Origin PC drops AMD graphics options

My impression is that AMD has been very slowly closing the gap with Nvidia in their driver support. So I find this news surprising. Anyway, folks with a modest degree of technical skills get a better bang for the buck with AMD. Non-techies are better off with Nvidia or console gaming.
 
Lol.... their choice...

I'd guess they're getting "improved" discounts on other hardware for issuing this statement.

/shrug
 
If they had just dropped them without saying anything it would seem more normal but the pr from this article is kind of shady.
 
As much as I've never experienced these same issues with either myself or my customers, I hope this gets AMD to focus even more attention on thier driver teams. The quality and urgency of their software has improved greatly in the last ~two years, I hope to see it keep improving. Criticism never feels good, but it is never a bad thig.
 
Anyway, folks with a modest degree of technical skills get a better bang for the buck with AMD. Non-techies are better off with Nvidia or console gaming.

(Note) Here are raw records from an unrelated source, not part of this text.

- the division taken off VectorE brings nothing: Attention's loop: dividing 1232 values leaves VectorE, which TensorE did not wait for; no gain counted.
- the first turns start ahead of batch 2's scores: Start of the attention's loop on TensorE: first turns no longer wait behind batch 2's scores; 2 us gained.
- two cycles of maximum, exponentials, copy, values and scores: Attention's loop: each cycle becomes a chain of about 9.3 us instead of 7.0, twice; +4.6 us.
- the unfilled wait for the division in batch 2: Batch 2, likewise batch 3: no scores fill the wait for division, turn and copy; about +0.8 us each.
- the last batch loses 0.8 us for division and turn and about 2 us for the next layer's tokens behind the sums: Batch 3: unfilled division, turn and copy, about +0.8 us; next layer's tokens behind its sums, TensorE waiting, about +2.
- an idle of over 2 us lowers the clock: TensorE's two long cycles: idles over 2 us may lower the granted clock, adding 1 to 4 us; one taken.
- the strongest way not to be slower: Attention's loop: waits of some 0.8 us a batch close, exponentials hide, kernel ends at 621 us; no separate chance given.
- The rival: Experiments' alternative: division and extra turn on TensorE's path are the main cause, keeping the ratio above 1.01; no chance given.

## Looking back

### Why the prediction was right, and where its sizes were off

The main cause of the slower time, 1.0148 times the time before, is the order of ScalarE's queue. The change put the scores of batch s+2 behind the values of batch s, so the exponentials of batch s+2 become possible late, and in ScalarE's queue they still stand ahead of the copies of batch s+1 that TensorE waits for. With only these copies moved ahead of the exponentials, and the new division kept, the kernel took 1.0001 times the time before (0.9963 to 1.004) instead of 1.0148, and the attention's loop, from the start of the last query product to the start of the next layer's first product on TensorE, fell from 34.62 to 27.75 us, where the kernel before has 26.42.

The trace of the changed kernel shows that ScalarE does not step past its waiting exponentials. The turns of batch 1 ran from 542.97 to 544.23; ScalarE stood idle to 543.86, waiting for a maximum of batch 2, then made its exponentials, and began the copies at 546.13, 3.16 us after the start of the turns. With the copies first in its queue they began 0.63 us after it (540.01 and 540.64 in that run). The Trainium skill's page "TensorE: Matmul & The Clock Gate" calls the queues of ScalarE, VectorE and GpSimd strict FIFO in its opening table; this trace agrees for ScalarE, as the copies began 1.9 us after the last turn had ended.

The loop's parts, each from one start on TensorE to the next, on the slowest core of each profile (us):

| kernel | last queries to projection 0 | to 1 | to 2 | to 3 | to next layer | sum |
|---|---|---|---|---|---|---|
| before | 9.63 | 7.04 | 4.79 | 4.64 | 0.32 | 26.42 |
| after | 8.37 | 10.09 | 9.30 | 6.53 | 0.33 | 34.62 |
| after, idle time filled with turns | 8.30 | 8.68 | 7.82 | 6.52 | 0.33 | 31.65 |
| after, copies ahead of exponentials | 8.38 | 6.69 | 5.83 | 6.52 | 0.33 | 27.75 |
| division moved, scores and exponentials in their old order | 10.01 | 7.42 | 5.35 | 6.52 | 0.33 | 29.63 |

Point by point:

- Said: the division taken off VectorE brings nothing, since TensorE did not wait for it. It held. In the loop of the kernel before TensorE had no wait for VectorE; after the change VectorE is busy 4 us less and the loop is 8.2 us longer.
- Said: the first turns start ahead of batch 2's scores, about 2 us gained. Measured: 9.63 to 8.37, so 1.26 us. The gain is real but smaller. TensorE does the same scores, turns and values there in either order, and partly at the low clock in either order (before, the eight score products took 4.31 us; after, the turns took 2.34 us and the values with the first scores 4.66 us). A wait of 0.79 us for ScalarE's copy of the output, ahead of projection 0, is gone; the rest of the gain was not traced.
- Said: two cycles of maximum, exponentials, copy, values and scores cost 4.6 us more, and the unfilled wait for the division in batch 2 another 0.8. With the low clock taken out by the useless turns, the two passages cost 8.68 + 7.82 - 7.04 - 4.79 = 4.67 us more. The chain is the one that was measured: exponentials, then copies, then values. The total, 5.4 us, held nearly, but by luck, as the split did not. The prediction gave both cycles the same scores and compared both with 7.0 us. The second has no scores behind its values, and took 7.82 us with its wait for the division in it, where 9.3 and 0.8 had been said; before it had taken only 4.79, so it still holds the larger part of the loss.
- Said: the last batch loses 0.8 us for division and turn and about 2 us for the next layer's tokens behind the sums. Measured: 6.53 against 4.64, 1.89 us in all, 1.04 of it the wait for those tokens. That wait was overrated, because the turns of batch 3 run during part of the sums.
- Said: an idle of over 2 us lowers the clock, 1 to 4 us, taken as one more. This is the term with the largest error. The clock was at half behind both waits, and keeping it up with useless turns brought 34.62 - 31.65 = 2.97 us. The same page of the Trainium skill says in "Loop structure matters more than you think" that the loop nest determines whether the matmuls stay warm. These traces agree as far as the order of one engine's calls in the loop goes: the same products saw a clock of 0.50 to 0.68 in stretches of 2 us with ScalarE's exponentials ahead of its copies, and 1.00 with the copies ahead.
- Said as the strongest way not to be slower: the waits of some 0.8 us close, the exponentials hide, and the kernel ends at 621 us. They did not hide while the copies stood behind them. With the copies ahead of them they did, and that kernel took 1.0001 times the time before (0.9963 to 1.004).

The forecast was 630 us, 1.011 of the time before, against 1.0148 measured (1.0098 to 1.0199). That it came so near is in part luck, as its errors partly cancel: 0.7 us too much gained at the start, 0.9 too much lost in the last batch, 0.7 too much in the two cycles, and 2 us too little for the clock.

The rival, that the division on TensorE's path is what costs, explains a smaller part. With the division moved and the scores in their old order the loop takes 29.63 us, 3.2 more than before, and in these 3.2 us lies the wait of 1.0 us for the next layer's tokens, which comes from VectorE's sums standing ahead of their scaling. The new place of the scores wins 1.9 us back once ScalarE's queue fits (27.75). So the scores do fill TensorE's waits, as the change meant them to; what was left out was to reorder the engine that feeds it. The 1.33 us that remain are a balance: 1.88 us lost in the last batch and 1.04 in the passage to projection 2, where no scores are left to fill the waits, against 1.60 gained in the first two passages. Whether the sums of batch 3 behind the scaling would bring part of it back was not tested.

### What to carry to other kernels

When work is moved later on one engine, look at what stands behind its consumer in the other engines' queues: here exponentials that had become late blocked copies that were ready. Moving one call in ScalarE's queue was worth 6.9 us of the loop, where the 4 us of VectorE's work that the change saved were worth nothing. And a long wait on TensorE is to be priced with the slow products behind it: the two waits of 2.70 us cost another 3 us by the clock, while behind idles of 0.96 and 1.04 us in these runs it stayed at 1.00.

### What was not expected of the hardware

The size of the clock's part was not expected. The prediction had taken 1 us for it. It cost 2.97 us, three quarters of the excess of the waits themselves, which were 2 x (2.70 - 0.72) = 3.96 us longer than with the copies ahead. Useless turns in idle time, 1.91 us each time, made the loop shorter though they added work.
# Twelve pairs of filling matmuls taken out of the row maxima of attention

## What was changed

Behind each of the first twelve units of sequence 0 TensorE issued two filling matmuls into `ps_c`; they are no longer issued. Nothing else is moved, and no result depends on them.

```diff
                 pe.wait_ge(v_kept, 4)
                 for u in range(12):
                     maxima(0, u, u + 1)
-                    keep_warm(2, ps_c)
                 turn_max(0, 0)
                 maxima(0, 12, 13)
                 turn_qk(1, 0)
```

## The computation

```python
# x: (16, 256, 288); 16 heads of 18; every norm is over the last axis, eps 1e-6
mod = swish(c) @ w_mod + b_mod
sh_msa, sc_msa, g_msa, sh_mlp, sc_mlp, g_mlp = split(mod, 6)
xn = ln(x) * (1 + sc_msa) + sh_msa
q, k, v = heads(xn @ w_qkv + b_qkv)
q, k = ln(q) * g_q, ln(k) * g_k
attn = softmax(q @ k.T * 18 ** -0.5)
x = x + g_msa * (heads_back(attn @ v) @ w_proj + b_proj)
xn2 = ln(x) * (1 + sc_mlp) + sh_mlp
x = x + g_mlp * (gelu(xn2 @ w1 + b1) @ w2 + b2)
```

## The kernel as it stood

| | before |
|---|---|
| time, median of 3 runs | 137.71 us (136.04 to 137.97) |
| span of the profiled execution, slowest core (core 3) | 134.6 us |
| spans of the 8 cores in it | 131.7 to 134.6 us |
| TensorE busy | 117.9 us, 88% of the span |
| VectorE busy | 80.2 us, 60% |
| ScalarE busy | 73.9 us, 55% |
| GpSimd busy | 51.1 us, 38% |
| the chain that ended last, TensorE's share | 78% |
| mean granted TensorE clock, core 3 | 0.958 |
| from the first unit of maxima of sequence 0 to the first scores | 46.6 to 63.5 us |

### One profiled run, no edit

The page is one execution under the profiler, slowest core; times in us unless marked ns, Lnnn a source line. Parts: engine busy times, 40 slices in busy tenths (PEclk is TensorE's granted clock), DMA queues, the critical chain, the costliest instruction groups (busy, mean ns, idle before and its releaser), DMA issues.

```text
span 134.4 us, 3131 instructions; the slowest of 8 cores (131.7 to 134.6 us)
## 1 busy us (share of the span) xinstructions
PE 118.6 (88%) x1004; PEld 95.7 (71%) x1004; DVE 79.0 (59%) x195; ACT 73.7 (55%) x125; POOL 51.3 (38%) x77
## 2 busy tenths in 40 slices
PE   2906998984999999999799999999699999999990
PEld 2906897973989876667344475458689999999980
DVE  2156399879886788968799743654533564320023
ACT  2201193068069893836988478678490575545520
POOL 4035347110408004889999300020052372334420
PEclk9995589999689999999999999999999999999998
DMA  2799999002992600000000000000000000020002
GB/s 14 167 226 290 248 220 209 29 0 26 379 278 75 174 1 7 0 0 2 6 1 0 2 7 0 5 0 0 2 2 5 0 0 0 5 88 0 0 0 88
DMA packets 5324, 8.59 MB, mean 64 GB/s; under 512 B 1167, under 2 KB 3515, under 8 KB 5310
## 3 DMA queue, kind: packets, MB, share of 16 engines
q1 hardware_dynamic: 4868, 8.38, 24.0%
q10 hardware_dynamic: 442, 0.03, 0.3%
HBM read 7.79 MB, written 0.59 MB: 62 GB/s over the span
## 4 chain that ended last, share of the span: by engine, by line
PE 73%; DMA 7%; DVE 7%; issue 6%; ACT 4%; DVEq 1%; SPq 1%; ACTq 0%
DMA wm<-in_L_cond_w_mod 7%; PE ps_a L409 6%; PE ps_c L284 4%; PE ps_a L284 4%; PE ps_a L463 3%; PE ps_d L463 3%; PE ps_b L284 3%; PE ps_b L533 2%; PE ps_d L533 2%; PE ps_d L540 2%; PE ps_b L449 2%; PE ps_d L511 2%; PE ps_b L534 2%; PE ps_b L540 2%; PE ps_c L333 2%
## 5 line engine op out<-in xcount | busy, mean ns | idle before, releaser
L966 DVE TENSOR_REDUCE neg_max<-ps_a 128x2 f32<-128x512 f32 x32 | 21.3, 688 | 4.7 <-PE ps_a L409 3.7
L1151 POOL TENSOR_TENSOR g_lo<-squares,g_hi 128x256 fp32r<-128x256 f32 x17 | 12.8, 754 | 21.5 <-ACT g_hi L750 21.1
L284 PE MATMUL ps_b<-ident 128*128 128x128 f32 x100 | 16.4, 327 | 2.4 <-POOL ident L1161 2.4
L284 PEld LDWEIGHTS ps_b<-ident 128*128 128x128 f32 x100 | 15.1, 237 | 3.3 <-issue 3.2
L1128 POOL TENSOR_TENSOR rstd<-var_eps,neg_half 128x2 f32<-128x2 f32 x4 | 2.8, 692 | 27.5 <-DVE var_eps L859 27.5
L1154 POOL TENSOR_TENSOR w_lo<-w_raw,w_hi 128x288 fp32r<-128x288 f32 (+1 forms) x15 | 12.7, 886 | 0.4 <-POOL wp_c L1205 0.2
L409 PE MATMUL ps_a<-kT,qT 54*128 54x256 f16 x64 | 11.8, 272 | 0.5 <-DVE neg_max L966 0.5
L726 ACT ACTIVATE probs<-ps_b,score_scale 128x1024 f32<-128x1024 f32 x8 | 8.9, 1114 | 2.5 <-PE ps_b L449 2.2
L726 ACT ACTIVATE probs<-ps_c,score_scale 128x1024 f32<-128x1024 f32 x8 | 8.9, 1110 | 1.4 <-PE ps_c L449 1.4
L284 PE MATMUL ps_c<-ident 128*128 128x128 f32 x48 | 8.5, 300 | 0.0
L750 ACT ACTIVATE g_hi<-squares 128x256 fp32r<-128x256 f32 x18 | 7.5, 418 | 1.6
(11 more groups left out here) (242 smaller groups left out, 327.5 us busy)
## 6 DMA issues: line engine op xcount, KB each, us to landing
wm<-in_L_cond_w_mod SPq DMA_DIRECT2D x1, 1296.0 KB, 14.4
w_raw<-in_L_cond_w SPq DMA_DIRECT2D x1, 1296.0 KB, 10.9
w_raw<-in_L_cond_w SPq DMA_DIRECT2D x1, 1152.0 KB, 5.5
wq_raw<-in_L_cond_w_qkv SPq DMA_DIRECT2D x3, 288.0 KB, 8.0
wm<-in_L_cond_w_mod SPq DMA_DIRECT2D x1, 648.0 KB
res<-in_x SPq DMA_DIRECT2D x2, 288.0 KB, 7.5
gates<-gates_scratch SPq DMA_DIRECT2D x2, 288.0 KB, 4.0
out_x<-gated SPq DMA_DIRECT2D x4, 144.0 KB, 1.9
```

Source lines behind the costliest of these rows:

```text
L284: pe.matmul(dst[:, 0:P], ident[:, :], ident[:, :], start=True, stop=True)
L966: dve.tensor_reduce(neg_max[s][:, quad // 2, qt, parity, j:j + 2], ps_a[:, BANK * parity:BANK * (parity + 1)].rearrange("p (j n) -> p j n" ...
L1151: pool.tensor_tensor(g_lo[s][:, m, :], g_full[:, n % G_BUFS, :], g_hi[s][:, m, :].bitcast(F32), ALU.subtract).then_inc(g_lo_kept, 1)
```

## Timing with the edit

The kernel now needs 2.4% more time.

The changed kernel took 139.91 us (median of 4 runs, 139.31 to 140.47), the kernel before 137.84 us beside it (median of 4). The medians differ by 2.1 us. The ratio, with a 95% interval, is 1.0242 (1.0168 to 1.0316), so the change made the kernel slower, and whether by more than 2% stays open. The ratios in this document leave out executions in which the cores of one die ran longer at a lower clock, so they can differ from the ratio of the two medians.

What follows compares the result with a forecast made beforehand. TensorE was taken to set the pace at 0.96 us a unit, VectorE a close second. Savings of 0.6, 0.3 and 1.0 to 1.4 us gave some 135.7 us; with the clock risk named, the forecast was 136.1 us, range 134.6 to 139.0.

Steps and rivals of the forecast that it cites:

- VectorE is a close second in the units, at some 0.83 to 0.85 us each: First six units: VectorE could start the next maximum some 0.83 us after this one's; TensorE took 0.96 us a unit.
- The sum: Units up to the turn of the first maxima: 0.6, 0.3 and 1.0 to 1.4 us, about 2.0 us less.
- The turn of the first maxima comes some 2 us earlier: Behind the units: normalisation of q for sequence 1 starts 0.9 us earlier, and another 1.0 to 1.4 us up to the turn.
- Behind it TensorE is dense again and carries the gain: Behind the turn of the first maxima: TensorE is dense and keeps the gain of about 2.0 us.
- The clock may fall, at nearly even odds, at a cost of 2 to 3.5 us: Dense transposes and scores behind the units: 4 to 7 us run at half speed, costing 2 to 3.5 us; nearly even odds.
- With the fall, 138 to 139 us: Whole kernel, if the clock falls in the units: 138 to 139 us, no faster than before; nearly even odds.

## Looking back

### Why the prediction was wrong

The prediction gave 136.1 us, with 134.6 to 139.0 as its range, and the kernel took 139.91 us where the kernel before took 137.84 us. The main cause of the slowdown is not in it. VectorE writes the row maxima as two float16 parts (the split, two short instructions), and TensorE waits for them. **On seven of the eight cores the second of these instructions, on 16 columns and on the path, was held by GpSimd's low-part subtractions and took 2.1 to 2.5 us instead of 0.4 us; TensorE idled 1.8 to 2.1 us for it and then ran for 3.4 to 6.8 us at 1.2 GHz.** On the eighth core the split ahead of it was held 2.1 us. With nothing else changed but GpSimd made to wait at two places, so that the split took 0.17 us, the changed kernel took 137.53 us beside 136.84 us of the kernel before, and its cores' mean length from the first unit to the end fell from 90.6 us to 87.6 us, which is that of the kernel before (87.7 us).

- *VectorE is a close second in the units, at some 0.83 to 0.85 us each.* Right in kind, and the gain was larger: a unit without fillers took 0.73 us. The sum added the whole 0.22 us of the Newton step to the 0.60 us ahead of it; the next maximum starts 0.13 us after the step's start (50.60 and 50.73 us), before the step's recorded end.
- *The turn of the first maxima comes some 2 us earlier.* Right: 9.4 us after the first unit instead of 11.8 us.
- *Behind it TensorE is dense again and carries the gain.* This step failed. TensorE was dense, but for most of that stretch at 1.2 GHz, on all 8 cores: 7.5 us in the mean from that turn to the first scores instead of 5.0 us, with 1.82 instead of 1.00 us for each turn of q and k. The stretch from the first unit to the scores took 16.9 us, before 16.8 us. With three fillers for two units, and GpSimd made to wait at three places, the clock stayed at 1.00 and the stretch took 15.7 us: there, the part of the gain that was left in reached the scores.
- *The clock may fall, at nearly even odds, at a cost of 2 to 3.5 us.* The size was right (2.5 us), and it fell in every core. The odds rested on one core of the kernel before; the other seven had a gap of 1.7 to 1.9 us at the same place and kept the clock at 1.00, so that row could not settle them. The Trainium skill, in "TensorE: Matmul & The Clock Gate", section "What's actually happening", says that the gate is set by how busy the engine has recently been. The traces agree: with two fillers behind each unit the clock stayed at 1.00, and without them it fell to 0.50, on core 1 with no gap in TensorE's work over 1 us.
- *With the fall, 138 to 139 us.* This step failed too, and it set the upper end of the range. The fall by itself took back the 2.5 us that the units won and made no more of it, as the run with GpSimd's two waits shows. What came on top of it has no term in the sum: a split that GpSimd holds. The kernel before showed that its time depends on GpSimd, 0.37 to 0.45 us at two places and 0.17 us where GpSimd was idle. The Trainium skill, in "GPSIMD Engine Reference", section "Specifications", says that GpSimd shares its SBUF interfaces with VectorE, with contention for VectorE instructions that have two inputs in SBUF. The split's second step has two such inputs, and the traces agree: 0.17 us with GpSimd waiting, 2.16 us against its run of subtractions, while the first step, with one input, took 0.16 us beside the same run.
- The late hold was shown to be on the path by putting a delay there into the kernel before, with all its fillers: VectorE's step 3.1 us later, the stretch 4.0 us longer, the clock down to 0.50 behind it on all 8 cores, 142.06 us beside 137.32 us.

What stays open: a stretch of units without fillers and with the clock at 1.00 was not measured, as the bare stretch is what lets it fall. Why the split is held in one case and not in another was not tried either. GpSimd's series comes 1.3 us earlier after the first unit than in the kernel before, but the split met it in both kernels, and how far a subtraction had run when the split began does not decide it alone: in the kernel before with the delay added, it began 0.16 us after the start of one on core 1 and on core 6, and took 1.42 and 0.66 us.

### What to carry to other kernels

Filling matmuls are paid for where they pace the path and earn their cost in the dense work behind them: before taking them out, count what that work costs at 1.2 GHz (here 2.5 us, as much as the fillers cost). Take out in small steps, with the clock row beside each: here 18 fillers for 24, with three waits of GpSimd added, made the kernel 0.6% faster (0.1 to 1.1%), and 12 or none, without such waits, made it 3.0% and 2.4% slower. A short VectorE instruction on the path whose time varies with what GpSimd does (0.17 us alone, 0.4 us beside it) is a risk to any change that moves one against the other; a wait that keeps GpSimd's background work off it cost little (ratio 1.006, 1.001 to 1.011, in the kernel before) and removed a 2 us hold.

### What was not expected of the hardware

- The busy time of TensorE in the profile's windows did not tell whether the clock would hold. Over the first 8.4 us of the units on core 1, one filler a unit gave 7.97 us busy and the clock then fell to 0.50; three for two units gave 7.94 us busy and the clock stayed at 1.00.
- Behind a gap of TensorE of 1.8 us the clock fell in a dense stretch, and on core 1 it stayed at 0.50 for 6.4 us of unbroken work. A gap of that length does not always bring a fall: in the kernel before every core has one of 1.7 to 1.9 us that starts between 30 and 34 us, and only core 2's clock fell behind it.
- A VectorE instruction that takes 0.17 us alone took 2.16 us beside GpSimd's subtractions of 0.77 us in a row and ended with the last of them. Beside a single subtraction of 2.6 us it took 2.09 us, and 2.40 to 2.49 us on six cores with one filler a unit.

That's probably the most false/fanboy statement I've ever read.
 
I wonder if the big PC makers like Dell that use AMD products have similar complaints, or it is just those high-end botique makers that would see the complaints based on expected performance? I put 7950's in all of my friends gaming computers and they haven't had any problems yet, they aren't the most tech savvy either.

My impression is that AMD has been very slowly closing the gap with Nvidia in their driver support. So I find this news surprising. Anyway, folks with a modest degree of technical skills get a better bang for the buck with AMD. Non-techies are better off with Nvidia or console gaming.

What does this even mean? What a nonsense statement.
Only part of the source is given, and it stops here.